The Argument for Books— ‘Heavy, Smelly, Cumbersome, Perfect Bound Books’ –  pushes across a point that at times seems to me a big justification for physical books – that “Books are a nexus”. Reading is a solitary experience and the advent of e-readers has made it more so. “Heavy, smelly, cumbersome books” through book stores and libraries and the passing of one copy from one generation to another makes the reading experience more communal.

I love and enjoy my Kindle hugely; however, I am NOT in favour of a completely paperless world. I see value in having BOTH paper and e-books and I most certainly do not want e-books to obliterate paper books.

I also wonder at the slightly fanatical tone that seems to tinge both the camps in any discussion on this issue.

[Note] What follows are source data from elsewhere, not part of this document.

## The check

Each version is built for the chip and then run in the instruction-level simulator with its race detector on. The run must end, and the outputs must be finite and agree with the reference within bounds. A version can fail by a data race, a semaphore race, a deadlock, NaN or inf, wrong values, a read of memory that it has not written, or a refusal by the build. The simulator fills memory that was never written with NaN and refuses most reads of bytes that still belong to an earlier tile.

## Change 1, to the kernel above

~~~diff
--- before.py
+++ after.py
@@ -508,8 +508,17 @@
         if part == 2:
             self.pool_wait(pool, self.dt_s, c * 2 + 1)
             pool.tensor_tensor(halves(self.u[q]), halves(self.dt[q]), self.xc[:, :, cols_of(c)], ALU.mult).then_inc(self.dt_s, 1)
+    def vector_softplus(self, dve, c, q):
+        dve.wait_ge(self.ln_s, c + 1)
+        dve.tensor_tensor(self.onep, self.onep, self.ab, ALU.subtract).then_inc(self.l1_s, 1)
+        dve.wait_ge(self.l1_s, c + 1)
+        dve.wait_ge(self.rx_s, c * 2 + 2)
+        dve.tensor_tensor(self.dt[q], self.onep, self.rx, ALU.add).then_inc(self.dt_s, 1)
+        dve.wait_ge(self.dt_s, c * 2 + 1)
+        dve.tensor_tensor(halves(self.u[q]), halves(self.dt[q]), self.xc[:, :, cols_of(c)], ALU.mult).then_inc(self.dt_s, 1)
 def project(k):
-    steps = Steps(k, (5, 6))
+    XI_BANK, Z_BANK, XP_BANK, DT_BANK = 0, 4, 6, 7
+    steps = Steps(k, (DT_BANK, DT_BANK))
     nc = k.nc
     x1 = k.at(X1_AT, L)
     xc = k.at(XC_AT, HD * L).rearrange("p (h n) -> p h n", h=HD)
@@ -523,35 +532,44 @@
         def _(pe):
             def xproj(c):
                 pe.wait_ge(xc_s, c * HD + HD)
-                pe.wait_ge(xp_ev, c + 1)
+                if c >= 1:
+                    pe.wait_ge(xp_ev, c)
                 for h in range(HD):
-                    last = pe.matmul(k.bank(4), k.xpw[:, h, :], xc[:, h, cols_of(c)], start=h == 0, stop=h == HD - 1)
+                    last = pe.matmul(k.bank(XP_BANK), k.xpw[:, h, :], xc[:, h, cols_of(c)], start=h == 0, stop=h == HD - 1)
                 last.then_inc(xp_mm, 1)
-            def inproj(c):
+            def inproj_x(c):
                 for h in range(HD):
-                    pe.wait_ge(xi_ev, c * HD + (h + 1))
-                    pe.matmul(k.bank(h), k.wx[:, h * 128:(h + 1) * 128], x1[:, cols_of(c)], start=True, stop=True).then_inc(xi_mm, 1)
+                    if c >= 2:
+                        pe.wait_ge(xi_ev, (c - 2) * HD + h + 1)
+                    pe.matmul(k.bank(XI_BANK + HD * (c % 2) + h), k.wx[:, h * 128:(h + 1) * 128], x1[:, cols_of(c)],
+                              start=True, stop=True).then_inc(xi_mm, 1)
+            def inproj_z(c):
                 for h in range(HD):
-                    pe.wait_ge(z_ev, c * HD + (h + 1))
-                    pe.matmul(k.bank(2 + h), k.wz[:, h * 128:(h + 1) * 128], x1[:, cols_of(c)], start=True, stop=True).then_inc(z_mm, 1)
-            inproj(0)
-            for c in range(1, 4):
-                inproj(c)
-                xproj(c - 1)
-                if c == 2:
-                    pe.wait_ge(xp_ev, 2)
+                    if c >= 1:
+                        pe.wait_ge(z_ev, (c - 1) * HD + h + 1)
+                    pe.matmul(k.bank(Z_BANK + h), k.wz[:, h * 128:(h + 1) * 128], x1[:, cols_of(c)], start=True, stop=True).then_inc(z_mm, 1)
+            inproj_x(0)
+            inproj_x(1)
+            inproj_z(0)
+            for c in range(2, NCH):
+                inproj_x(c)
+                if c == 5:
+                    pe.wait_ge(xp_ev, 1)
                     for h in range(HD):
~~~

I’m also thinking about Litlove’s recent comment that, “The problem with the ebook is that it is fundamentally a gadget, not a significant technological improvement in the act of reading.”

What do you think?


In other news, 28th January was the 200th birthday of Pride & Prejudice!

Here’s a great article in LA Review: Pride & Prejudice Forever – I am tempted to look up the Patricia Meyer Spacks edition. I would love a critical reading of Pride & Prejudice with an understanding of the historical and political context in which Jane Austen wrote it.

And if you haven’t  yet you should check out The Lizze Bennet Diaries once. They’re fun!